We deny the petition for writ of mandamus. See Tex. R. App. P. 52.8(a). We lift the stay imposed by our July 7, 2020 and October 29, 2020 orders. All pending motions are dismissed as moot.

CONCURRING AND DISSENTING OPINION

The State petitions for mandamus relief arguing that the trial court abused its discretion in vacating an order that transferred these cases from Collin County to Harris County. The majority disagrees and denies the States petition on the ground that the transfer order is void. Among other things, the majority holds that:

(1) the district judge who transferred these cases from Collin County to Harris County lacked the authority to do so because he presided over these cases under a statutory assignment and this statutory assignment had expired before he entered the transfer order; and

(2) Article V, Section 11 of the Texas Constitution, which allows a district judge to hold court for another when they deem it expedient, did not allow the district judge to continue presiding after his statutory assignment expired because this interpretation would thwart the statutory scheme.

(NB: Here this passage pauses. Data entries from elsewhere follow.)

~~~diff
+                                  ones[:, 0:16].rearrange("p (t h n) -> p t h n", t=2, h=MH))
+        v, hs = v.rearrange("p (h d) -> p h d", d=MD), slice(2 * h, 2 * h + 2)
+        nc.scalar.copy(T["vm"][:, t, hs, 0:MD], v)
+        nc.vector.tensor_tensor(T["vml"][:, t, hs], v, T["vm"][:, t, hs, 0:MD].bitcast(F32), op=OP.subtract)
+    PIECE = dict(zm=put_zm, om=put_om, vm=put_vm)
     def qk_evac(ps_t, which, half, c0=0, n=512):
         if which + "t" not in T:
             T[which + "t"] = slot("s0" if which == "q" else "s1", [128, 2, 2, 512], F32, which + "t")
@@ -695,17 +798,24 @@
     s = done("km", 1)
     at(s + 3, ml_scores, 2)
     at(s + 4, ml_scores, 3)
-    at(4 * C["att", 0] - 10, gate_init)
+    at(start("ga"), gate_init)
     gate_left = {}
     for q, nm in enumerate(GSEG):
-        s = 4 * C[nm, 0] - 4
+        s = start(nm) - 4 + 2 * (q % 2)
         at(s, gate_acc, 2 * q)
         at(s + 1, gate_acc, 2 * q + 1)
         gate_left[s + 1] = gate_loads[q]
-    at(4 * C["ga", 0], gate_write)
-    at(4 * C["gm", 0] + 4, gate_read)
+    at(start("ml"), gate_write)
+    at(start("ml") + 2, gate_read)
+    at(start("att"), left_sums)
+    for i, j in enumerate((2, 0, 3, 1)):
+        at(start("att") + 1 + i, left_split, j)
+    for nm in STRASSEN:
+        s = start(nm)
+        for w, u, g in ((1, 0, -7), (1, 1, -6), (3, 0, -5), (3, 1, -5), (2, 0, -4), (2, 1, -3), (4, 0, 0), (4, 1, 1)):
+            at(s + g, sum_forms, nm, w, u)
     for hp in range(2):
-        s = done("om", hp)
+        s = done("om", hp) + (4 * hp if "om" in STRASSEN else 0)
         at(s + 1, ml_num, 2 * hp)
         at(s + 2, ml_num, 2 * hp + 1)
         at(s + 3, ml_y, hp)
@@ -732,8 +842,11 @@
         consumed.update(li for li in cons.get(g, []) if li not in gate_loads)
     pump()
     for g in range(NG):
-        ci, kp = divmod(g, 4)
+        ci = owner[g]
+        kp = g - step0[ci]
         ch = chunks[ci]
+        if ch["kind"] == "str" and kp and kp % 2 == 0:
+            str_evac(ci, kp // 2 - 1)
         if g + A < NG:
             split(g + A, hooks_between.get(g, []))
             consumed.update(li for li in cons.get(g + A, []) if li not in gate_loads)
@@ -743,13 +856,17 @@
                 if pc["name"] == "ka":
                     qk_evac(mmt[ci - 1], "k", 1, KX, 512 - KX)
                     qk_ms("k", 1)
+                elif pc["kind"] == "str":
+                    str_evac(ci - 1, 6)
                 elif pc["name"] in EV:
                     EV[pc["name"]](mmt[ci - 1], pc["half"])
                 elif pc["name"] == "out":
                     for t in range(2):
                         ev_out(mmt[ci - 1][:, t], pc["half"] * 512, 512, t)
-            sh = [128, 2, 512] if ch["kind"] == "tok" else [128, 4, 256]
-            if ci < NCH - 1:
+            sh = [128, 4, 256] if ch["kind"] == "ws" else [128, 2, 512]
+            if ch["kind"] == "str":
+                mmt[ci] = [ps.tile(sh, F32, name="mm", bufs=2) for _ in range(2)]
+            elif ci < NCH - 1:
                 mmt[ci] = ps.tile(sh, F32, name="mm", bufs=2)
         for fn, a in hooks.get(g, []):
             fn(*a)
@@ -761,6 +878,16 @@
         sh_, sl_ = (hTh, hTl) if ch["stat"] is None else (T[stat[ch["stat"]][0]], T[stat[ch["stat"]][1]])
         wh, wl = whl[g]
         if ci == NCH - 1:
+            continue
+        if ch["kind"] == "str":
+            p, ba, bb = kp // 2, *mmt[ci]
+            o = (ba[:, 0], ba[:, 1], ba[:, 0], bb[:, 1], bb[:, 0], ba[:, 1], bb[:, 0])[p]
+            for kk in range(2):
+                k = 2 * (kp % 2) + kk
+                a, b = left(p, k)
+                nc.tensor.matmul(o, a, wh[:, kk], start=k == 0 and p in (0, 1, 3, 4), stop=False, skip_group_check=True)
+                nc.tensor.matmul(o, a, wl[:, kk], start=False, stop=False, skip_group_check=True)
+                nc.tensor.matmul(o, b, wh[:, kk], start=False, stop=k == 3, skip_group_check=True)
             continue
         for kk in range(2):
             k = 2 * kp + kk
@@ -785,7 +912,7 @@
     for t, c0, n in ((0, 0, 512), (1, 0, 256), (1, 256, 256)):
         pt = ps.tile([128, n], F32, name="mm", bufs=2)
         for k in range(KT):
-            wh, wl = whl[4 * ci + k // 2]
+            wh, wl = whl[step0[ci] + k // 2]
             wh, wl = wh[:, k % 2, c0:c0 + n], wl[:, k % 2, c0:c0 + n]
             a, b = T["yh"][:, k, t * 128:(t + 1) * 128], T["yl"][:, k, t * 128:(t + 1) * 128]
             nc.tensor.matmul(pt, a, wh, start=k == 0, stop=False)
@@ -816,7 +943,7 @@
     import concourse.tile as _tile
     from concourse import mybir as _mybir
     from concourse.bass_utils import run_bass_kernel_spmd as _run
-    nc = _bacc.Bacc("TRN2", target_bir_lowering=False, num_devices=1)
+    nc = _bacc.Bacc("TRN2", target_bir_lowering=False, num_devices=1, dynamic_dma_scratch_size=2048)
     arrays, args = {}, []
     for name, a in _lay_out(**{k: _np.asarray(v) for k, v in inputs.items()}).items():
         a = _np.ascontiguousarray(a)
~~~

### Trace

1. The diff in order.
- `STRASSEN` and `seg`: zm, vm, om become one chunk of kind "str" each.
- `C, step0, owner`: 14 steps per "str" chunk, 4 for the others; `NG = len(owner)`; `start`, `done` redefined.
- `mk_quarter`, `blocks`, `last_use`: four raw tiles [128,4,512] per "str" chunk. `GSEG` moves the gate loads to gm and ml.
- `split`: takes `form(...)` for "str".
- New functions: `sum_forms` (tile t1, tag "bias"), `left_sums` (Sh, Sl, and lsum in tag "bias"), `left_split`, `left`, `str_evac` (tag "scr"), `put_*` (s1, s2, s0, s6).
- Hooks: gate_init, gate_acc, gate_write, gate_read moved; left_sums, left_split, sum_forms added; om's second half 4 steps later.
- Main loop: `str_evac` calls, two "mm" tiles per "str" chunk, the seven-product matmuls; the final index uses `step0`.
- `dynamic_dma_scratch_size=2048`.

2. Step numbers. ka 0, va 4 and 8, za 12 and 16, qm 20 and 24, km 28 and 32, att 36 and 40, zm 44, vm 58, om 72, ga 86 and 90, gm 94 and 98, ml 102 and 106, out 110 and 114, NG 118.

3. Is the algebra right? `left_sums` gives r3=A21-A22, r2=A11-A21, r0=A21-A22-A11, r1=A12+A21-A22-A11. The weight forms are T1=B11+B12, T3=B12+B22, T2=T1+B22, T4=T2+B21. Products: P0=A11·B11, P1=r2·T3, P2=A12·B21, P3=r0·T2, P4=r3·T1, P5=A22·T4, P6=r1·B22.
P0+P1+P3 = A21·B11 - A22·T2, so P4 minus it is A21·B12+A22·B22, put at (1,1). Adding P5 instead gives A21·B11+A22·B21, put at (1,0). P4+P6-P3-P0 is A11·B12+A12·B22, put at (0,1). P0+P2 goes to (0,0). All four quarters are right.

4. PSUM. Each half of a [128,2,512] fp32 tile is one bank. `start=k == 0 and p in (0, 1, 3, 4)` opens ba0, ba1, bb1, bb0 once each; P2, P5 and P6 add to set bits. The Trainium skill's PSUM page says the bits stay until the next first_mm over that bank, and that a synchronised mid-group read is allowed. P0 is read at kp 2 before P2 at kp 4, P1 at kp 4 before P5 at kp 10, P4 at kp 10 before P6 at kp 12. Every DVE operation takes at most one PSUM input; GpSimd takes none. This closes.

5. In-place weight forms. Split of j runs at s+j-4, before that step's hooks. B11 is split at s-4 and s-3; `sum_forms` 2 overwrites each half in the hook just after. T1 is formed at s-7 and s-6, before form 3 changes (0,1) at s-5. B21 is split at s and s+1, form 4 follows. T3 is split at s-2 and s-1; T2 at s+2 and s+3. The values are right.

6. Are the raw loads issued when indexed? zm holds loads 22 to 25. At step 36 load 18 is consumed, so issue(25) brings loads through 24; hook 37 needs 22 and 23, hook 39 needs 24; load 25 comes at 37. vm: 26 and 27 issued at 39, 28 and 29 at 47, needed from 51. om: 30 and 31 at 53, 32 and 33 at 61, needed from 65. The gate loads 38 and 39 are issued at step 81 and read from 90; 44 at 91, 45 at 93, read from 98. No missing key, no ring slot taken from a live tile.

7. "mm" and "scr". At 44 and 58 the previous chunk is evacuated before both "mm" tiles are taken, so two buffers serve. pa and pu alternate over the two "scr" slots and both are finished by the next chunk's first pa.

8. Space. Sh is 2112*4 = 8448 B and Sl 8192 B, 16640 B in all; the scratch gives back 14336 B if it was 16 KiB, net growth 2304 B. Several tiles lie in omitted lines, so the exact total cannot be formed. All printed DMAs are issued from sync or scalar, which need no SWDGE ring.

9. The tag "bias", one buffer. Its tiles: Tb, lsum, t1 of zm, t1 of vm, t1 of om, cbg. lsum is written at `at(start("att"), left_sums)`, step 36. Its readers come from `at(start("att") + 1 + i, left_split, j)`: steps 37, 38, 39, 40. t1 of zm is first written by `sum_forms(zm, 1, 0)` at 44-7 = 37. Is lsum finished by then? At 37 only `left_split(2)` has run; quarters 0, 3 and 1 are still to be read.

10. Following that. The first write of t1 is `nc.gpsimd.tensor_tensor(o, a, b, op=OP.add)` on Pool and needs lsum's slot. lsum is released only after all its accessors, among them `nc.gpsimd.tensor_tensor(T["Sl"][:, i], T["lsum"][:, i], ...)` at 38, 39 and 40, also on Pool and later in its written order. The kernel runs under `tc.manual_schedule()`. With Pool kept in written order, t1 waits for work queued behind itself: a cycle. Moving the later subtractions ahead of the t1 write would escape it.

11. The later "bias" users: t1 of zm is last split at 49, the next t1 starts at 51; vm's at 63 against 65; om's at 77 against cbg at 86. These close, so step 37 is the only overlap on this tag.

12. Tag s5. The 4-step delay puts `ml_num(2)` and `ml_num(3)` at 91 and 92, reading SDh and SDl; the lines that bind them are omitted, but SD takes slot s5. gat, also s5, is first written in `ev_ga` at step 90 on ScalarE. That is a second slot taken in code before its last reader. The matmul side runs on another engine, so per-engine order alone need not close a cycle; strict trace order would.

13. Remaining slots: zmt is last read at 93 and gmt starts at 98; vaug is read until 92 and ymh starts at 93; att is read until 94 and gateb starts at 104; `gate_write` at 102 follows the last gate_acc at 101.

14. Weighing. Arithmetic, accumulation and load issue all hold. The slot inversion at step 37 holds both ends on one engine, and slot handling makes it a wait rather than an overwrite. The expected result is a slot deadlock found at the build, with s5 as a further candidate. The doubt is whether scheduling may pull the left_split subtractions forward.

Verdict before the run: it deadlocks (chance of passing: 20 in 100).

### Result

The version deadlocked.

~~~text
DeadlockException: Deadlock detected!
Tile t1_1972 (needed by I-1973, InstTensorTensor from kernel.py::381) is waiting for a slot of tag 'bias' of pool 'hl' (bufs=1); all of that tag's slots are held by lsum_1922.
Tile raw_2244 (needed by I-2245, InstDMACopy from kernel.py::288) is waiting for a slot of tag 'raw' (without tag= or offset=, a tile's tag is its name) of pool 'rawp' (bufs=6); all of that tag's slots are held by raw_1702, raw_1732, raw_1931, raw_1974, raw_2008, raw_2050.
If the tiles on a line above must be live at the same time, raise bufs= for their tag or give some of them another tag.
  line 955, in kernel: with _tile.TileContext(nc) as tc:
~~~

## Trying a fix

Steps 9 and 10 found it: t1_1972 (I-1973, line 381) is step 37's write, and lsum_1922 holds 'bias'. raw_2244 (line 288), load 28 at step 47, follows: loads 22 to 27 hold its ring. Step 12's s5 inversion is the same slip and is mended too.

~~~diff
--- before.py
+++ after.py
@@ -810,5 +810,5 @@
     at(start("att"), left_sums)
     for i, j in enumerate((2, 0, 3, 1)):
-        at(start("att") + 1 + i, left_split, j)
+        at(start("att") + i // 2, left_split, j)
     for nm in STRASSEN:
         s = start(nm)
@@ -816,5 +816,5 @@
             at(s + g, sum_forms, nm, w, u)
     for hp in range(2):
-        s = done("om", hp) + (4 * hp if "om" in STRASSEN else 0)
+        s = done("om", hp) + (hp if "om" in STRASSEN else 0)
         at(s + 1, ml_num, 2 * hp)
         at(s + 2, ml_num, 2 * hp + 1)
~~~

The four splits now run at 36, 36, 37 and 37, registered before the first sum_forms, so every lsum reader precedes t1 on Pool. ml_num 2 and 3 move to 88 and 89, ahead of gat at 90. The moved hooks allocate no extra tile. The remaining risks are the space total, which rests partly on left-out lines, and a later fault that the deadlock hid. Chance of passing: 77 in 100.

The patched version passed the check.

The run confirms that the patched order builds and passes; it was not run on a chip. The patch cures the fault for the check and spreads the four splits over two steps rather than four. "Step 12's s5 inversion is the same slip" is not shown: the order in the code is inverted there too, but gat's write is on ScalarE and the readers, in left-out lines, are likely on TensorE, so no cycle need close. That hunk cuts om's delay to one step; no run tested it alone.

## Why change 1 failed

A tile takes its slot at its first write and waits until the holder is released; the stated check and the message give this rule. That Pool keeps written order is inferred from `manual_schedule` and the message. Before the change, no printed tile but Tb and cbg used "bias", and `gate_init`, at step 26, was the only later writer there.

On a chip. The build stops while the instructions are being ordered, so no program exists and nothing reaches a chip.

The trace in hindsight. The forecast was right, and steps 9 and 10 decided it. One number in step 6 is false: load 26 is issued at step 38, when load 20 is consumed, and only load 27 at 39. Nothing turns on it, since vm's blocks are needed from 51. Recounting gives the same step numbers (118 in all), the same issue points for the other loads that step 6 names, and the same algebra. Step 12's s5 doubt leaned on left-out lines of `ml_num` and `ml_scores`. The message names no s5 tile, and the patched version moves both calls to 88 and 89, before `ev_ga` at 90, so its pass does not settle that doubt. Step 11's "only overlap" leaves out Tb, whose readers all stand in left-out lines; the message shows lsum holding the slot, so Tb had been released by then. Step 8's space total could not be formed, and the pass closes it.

With respect to the first prong of the majoritys holding, I concur because the majority reaches the right result but does so for the wrong reasons. As to the second prong of the majoritys holding, I respectfully dissent from it altogether.

Background

At the heart of this petition lies a dispute between the State and Ken Paxton about where the underlying criminal cases should be tried. The State prefers that they be tried in Harris County. Paxton prefers that they be tried in Collin County.

The procedural posture of this petition is straightforward. At the request of the presiding judge of the First Administrative Judicial Region, in which Collin County is located, the presiding judge of the Eighth Administrative Judicial Region, in which Tarrant County is located, assigned Tarrant County District Judge George Gallagher to preside over these cases in the 416th District Court of Collin County. But the presiding judges of these two administrative regions entered conflicting orders as to the duration of the assignment. The presiding judge of the Eighth Region assigned Gallagher for a set number of days, unless the cases went to trial during this period, in which case Gallagher was to shepherd them to final judgments, subject to termination of the assignment at an earlier date by the presiding judge for the Eighth Region. In contrast, the presiding judge of the First Region assigned Gallagher to preside over these cases indefinitely, unless this presiding judge of the First Region terminated the assignment at an earlier date.

The State eventually requested that Gallagher transfer these cases to Harris County, and Gallagher did so. See Tex. Code Crim. Proc. art. 31.02 (authorizing transfer on prosecutions motion when fair and impartial trial cannot be had in county in which case is pending). It is undisputed that Gallaghers assignment had expired under the terms of the order entered by the presiding judge of the Eighth Region when Gallagher transferred these cases to Harris County.

Paxton objected to Gallaghers transfer order, but Gallagher did not rule on the objection. Instead, Gallagher ordered that Paxtons objection be heard by the Harris County district court to which the cases would be transferred.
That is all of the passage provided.